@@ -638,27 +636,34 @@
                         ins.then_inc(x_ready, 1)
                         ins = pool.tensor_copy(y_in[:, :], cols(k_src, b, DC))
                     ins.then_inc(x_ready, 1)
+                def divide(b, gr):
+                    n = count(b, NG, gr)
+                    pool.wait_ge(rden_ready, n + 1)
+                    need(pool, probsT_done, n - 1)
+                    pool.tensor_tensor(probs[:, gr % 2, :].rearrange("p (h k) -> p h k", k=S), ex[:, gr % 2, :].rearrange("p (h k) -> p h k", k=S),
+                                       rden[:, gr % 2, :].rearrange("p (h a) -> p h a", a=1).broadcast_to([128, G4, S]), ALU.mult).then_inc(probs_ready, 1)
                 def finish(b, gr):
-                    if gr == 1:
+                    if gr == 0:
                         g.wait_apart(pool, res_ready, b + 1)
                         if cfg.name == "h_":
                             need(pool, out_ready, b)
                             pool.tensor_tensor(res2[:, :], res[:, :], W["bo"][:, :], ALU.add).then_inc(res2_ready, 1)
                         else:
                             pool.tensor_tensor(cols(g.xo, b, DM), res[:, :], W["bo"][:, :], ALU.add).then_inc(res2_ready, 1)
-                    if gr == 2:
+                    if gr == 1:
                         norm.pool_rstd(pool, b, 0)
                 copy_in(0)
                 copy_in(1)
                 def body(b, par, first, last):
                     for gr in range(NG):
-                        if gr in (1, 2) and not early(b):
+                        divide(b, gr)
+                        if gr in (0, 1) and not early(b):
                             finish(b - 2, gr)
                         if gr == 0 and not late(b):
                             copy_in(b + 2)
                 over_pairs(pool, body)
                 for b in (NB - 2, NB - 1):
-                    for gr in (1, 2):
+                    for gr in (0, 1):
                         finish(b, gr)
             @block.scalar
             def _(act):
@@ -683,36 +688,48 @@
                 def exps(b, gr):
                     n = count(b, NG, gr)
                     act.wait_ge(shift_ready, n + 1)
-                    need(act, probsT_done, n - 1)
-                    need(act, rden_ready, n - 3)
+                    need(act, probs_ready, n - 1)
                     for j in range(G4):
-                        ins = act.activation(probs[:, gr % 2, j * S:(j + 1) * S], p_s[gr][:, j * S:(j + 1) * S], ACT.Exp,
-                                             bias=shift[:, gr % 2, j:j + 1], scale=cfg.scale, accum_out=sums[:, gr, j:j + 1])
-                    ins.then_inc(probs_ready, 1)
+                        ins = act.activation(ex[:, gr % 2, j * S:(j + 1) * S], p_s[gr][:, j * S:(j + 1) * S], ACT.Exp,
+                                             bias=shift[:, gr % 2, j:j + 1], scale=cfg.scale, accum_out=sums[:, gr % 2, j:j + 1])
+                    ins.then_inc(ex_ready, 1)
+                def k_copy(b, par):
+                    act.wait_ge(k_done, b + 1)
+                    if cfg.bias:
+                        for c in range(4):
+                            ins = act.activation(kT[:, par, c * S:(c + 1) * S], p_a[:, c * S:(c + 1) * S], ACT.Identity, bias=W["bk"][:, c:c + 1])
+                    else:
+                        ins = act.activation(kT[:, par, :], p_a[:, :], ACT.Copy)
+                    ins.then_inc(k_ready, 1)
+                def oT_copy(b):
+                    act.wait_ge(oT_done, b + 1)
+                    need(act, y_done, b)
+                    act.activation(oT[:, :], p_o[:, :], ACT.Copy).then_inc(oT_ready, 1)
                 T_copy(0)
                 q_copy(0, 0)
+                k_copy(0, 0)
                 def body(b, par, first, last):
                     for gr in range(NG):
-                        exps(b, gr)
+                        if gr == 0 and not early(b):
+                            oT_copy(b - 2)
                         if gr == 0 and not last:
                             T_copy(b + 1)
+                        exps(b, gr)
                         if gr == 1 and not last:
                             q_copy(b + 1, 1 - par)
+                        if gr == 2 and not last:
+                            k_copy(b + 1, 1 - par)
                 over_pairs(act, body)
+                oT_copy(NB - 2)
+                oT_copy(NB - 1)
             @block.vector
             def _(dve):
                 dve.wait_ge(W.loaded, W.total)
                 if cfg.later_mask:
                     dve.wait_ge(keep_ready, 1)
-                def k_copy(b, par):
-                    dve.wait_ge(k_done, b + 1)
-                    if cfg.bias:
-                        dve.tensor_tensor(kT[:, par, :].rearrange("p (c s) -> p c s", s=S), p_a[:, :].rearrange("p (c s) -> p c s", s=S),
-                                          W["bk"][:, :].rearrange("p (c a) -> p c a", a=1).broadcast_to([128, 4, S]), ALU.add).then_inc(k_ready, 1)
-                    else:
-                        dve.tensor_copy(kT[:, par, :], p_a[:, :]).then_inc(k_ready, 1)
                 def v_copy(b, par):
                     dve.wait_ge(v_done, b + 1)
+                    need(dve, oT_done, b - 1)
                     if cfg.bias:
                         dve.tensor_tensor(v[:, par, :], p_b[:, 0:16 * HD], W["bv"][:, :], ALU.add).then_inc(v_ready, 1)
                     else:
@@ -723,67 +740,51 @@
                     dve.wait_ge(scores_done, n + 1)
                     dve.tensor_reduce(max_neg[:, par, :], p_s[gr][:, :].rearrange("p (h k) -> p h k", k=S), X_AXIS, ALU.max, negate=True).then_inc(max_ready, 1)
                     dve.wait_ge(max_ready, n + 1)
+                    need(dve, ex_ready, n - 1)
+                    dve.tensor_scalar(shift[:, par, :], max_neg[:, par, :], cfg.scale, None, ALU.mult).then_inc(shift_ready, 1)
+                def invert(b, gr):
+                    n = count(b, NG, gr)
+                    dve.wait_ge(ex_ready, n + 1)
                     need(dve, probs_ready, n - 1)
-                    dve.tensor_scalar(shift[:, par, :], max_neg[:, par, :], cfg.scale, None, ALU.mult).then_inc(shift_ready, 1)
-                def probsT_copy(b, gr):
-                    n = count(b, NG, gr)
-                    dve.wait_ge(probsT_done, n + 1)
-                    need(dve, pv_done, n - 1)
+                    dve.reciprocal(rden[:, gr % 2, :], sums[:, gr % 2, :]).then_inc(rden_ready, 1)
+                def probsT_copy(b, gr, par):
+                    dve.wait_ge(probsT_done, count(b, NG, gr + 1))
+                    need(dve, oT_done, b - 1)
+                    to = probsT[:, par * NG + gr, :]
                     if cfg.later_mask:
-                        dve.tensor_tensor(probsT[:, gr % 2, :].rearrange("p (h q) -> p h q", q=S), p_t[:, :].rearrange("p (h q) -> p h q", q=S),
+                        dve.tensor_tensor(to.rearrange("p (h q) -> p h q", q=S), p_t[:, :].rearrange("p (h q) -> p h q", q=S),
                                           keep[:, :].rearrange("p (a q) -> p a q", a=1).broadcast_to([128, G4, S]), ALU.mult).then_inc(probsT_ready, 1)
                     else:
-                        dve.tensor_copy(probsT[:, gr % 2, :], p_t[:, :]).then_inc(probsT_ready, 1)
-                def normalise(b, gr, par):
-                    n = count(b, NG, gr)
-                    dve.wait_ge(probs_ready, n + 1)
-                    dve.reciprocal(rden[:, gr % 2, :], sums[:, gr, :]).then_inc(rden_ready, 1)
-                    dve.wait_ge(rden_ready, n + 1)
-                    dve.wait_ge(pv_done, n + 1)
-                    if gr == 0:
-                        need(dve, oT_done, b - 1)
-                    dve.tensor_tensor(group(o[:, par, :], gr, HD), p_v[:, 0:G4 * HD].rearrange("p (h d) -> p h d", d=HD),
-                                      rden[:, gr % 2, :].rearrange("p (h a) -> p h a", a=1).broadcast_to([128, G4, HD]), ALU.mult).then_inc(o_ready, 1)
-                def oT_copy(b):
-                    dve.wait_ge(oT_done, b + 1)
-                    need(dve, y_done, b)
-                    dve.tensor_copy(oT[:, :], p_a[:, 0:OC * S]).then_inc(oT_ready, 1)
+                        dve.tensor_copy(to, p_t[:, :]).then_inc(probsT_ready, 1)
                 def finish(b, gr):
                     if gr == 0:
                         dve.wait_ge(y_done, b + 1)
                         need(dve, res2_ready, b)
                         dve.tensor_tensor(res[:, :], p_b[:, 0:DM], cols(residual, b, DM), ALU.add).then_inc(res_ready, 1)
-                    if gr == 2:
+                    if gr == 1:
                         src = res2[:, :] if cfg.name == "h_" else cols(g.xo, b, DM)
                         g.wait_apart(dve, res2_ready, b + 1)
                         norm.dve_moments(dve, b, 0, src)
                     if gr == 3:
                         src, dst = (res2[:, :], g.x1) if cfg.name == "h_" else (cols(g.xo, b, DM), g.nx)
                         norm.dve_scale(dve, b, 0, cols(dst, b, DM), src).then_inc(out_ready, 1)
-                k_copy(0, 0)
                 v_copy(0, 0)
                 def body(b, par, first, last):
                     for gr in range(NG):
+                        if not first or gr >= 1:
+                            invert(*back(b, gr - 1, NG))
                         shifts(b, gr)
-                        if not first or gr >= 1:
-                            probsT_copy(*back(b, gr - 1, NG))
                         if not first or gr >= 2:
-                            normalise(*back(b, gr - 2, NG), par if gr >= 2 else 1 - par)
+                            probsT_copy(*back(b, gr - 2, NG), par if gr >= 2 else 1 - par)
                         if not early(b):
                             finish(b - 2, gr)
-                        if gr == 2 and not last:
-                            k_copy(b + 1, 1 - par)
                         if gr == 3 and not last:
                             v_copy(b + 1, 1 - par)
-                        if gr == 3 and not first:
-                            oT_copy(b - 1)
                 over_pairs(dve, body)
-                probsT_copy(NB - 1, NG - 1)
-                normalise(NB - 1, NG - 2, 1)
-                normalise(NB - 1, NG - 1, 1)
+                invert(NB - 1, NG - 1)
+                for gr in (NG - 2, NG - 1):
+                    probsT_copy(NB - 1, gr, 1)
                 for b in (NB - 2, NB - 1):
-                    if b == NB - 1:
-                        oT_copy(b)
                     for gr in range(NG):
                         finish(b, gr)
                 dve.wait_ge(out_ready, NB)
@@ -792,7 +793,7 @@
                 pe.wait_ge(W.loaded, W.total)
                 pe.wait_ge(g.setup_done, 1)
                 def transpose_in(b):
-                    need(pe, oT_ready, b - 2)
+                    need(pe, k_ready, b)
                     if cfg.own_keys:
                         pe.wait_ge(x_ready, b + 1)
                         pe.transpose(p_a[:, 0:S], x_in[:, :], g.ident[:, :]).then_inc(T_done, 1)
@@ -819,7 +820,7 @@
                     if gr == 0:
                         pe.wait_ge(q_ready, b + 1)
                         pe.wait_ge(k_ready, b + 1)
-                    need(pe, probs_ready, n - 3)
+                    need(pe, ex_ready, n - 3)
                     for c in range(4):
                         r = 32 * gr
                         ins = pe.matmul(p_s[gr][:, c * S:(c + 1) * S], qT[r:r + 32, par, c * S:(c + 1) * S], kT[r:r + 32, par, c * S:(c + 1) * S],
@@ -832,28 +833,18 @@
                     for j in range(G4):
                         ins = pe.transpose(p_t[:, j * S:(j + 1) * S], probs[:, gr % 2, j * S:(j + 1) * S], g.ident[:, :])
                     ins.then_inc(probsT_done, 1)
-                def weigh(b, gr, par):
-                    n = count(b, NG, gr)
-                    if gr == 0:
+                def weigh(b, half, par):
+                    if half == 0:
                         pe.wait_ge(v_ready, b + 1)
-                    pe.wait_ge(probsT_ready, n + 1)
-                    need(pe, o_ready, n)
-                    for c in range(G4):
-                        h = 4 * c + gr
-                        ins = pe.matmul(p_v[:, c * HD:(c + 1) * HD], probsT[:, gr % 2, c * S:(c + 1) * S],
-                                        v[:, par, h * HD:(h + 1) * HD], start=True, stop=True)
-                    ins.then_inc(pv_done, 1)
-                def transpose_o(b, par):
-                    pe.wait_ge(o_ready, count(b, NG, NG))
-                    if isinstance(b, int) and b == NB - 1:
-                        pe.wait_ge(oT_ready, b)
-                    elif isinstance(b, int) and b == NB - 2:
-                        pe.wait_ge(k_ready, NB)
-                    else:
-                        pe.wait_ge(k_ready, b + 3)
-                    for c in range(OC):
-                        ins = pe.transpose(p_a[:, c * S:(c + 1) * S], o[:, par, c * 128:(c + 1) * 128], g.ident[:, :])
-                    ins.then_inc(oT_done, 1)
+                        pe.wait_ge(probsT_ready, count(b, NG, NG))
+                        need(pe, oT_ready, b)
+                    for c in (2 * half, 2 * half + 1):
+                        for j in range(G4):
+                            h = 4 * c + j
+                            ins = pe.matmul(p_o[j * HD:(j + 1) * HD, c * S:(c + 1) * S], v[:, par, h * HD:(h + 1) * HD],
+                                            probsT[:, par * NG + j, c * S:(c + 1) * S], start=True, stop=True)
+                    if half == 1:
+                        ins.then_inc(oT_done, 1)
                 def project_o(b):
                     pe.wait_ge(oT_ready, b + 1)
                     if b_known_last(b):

☆ ☆ ☆ ☆

▶ [Aim of the task]: Output each line of the listing in which the string "weigh" is found.

▶ [The completed task]:
-                def weigh(b, gr, par):
+                def weigh(b, half, par):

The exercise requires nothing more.